En gros, c’est pas mal ce qu’il y a à savoir si vous voulez lancer du compostage dans la cour d’un milieu urbain. À Montréal, il y a quelques écocentres qui ont des centres de compostage plus efficaces, mais ça ne bat pas le composteur d’Edmonton… Mais celui-là, on en parlera une autre fois.

4 réflexions sur “Le compost domestique

  1. Très intéressant Manx!

    Nous on en a acheté un 2è l’an passé. Le premier se remplissait en 9 mois environ, ce qui ne laissait pas le temps à tout ce qu’on y mettait de bien composter. Comme tu dis, ça ne sent pas, et ça diminue de BEAUCOUP la quantité de déchets domestiques.

  2. En 9 mois, le compost devrait être assez bien fait. Le défaut du compost domestique, c’est qu’on y rajoute constamment des trucs, au fur et à mesure qu’ils viennent. En industrie, on commence à composter une grosse « batch » d’un seul coup, ce qui donne un résultat uniforme, mais coûte énormément plus cher. Pour les ôdeurs; il faut savoir que si ça sent, c’est souvent un signe que l’on ne fait pas son compost comme il faut. C’est habituellement du au ratio Carbone-azote ou au fait que le compost n’est pas tourné assez fréquemment.

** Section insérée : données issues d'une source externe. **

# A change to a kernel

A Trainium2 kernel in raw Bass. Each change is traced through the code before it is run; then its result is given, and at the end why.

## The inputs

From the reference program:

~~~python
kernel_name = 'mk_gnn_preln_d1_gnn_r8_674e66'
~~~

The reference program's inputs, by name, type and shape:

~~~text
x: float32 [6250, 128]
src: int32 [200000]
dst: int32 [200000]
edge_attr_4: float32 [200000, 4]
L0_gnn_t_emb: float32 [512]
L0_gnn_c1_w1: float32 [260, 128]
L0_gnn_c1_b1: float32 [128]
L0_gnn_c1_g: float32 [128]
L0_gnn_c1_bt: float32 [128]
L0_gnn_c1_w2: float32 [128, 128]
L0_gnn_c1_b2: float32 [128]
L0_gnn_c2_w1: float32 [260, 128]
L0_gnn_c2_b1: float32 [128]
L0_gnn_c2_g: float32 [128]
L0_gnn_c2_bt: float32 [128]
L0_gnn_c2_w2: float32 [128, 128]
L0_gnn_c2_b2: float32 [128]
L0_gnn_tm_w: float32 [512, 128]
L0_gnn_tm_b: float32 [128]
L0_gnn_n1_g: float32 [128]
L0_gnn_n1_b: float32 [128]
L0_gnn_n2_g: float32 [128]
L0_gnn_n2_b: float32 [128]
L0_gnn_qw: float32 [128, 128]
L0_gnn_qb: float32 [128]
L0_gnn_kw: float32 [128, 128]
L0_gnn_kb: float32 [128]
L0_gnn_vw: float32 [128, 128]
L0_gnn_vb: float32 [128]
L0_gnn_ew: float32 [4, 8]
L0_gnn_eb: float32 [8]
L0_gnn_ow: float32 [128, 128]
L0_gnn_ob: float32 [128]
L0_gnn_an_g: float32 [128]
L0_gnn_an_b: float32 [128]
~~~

Un vrai compost bien fait ne sent pas et perd 40% de son volume.

  3. hello

    alors ça donne quoi ce composteur design ? je vais emménager dans une maison avec jardin et suis preneur d’infos !!

    merci et @ bientôt.

  4. Je vais faire des calculs sous peu, mais mon composteur a été modifié et j’ai l’intention d’utiliser de l’énergie solaire passive pour créer un mouvement d’air dans le compost. Dès que le tout sera terminé, j’enverrai des plans sur mon site et les bénéfices du composteur.